Salsa Verde with Tomatillos
A raw salsa, with nice strong flavors. Best with tomatillos, but still good with not-too-hard green tomatoes. I like to mix a little just-ripe red tomato in as well.
Xec
A tiny little side condiment served with grilled chicken or fish that can make any meal sing. It’s fine without any chile at all, but I like a touch. This is a very fragile dish; make it at the last minute and serve it all at once. It will go fast, believe me.
Mojo Criollo
Powerfully delicious, this sauce is served throughout the Caribbean, often with grilled chicken but also over vegetables. Best made with the juice of sour oranges, but you won’t find those here; I use a combination of orange and lime juices.
Caramelized Apples
Not “caramel apples”—whole apples coated with candy—but caramelized: Sliced apples baked in caramelized butter and sugar until lightly browned, served warm or at room temperature. If you think applesauce smells good when you make it, wait till you try this—for many, a new way to enjoy our continent’s favorite fruit. There are two ways I like to prepare this: One when I have time and one when I’m in a hurry. The preferred method—essentially a tarte tatin without the crust (if you like, top it with Sweet Tart Pastry, page 654, before baking)—is the main recipe, but it takes a while. This is good with pears (not too ripe) or Asian pears, too.

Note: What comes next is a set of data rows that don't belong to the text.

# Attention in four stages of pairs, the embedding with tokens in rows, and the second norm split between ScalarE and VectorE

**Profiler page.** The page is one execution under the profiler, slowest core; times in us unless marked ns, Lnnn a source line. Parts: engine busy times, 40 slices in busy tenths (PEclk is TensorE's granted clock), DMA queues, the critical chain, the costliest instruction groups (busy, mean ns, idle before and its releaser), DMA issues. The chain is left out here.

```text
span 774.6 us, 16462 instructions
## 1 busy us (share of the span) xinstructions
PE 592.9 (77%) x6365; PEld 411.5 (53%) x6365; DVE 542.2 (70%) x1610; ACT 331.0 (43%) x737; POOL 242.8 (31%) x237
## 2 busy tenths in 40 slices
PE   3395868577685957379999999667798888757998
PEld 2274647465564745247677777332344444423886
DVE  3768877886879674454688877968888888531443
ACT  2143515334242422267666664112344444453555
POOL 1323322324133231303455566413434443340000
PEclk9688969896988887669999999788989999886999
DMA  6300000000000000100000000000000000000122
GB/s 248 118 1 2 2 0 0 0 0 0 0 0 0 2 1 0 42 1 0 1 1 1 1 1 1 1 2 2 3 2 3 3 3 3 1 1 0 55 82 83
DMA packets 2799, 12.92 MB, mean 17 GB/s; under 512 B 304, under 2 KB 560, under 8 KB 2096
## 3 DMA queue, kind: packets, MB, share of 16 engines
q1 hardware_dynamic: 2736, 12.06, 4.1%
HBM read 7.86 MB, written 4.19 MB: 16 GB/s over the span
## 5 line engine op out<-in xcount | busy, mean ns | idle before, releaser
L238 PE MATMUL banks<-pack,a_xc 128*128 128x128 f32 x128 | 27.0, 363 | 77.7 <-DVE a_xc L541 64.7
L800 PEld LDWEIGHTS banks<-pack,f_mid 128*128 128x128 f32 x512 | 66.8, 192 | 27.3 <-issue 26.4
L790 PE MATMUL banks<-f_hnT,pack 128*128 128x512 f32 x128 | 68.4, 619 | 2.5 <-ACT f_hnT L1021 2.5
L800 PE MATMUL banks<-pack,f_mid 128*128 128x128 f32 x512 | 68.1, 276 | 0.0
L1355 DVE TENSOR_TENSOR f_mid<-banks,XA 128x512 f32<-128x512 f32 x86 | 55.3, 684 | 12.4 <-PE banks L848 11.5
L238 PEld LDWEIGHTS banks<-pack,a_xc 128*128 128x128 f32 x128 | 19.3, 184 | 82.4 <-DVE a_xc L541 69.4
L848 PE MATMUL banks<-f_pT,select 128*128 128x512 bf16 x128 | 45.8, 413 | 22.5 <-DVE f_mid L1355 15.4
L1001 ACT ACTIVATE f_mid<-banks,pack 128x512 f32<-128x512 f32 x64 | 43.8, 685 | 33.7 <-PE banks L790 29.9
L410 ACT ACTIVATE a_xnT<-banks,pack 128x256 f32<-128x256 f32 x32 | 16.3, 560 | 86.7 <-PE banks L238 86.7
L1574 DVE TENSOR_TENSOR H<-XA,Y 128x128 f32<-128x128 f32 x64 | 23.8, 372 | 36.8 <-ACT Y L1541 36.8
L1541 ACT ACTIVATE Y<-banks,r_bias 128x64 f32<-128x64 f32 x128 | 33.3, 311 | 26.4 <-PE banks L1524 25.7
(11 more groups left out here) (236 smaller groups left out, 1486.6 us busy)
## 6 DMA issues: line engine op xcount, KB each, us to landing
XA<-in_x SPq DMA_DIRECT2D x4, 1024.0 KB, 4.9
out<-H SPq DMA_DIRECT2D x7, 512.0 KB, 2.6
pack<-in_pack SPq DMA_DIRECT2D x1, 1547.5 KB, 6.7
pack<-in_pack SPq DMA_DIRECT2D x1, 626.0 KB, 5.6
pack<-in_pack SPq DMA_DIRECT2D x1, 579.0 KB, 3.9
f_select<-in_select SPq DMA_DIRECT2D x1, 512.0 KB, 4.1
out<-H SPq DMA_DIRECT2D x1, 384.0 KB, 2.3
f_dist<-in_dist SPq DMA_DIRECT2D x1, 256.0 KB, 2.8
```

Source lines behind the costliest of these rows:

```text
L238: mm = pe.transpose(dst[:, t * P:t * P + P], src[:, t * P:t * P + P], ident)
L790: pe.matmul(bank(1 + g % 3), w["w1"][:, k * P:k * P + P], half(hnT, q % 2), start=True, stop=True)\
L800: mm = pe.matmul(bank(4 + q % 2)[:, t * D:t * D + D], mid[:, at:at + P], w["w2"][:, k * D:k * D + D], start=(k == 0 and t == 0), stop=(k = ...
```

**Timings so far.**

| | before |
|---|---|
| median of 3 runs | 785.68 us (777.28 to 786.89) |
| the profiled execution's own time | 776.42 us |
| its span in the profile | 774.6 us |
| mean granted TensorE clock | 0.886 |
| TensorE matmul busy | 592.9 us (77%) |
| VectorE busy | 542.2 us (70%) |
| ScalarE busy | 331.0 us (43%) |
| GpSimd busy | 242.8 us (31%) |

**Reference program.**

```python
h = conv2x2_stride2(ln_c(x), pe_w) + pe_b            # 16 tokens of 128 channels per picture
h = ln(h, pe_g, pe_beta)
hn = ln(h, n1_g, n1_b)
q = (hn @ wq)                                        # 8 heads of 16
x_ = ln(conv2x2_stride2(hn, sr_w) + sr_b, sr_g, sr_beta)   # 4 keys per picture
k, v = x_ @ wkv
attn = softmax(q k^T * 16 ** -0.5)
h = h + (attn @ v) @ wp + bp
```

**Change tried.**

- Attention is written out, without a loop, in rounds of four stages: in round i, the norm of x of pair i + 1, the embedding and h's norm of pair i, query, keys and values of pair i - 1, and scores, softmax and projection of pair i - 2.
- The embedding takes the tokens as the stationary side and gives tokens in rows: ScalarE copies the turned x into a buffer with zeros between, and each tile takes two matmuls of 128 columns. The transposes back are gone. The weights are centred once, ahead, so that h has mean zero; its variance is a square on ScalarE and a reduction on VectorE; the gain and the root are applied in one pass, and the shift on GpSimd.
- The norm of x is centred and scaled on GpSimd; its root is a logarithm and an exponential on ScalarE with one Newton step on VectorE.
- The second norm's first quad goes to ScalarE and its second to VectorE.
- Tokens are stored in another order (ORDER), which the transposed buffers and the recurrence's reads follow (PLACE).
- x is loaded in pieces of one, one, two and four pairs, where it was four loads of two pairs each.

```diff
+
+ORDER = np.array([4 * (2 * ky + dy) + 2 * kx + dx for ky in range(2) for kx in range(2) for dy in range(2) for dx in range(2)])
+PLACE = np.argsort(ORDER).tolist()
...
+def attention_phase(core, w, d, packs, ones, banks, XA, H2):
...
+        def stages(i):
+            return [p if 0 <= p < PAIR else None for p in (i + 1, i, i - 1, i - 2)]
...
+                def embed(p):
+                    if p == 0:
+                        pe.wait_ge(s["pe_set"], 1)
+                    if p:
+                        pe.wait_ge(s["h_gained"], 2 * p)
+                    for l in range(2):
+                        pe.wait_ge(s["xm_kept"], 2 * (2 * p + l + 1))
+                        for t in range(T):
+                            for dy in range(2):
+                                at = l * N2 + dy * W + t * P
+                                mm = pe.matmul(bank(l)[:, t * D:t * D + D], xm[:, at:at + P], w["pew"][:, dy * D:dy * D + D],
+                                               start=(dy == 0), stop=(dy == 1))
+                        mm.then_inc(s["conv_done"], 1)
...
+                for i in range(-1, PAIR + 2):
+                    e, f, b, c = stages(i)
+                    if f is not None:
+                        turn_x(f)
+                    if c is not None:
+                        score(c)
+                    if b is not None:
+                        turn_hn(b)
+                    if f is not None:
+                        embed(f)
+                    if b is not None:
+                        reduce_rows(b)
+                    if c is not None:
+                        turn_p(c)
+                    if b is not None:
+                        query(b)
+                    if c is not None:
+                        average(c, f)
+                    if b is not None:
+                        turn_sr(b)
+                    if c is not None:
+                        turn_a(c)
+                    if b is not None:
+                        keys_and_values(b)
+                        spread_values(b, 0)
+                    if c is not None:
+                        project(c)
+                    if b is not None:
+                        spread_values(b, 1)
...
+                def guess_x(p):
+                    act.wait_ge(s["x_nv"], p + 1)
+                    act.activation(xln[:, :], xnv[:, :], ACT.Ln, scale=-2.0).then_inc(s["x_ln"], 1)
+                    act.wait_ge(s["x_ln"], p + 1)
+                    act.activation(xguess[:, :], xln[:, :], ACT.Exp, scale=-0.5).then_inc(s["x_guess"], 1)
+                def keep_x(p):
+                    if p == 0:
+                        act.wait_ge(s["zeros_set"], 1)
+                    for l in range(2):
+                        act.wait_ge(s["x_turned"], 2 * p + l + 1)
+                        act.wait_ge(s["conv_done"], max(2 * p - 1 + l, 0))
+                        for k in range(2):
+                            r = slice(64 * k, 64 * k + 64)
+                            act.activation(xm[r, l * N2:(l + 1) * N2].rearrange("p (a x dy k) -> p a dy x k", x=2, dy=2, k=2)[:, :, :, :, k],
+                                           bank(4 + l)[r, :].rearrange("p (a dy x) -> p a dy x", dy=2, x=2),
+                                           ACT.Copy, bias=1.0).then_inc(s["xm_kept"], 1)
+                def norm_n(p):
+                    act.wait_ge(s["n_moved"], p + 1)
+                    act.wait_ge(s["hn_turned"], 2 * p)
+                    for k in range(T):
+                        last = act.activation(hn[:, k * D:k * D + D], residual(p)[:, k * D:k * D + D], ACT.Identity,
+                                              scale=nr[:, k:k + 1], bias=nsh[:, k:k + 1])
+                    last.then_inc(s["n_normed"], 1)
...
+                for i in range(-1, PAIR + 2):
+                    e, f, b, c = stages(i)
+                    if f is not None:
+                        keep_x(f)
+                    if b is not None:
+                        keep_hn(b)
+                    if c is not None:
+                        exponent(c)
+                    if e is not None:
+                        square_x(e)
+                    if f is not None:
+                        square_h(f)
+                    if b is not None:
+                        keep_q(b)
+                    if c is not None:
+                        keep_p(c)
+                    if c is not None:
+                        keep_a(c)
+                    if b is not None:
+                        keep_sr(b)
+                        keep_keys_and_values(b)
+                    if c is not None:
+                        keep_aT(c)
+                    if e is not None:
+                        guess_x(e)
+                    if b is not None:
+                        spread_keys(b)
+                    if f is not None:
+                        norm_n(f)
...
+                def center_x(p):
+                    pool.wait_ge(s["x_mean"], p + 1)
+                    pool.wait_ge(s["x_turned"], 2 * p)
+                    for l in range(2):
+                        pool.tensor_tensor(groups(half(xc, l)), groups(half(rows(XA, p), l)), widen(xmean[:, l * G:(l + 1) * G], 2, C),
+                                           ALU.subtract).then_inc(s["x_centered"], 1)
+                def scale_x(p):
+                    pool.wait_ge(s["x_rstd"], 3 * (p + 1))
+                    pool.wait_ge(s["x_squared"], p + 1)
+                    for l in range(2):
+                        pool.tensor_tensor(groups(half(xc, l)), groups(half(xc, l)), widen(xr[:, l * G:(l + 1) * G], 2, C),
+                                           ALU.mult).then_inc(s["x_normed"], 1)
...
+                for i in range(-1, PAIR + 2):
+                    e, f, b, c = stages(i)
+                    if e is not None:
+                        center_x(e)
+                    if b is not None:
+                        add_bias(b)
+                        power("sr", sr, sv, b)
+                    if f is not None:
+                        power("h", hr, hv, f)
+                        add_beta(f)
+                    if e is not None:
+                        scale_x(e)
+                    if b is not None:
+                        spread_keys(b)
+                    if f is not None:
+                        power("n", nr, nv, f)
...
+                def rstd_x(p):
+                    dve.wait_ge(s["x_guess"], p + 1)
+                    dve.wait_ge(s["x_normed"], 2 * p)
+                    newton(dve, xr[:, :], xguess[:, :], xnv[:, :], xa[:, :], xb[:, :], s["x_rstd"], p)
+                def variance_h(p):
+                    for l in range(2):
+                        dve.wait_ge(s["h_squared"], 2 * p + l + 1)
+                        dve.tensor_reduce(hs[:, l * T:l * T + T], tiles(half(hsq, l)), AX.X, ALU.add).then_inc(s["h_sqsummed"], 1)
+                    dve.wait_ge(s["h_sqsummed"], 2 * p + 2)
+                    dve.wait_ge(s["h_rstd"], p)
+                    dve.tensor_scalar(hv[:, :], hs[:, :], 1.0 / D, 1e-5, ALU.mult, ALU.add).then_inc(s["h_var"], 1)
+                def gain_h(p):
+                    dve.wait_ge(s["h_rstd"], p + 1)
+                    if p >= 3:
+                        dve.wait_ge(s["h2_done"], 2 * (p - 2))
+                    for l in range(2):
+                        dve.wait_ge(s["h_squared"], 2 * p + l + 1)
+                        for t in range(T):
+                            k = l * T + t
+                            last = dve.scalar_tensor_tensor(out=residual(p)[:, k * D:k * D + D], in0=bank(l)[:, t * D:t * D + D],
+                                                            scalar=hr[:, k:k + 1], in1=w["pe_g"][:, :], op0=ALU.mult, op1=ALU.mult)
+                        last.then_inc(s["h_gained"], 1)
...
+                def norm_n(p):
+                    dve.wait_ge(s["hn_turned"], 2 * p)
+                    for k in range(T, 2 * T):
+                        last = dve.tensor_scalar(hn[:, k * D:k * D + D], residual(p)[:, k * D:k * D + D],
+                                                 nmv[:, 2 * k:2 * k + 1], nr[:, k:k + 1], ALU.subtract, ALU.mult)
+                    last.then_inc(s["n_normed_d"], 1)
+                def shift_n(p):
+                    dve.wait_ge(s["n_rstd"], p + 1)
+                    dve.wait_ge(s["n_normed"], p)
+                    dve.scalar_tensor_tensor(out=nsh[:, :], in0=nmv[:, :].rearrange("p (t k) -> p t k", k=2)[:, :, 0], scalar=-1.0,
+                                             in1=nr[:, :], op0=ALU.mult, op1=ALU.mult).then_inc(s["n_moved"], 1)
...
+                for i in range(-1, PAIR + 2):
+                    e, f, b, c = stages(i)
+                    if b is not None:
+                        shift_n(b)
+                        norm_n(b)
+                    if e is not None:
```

Apricot Meringue with Walnuts
There are many ways to serve this simple classic, but I like to pipe the meringue into a ring on a baking sheet, then fill the center with the puree and top it with a little sour cream. The result is a surprising, rather elegant winter dessert that’s not too heavy but certainly sweet enough and fun to eat.
Apricot, Cherry, or Pear Clafouti
Pronounced cla-FOO-tee, this is one of the most successful spontaneous desserts you can add to your repertoire, yet fancy enough for a blowout dinner party. It can be made with any ripe fruit (including berries, and even apples if you cook them) and (aside from such tasks as pitting cherries and the like) takes well under an hour to prepare. Note that in place of the cream and milk mixture you can use half-and-half.
Bananas in Coconut Milk
The small “finger” bananas are perfect for this, because they’re denser-fleshed than regular bananas; you can find them at many supermarkets and almost all Asian and Latin markets. Regular bananas work well too, of course, but they should not be too ripe.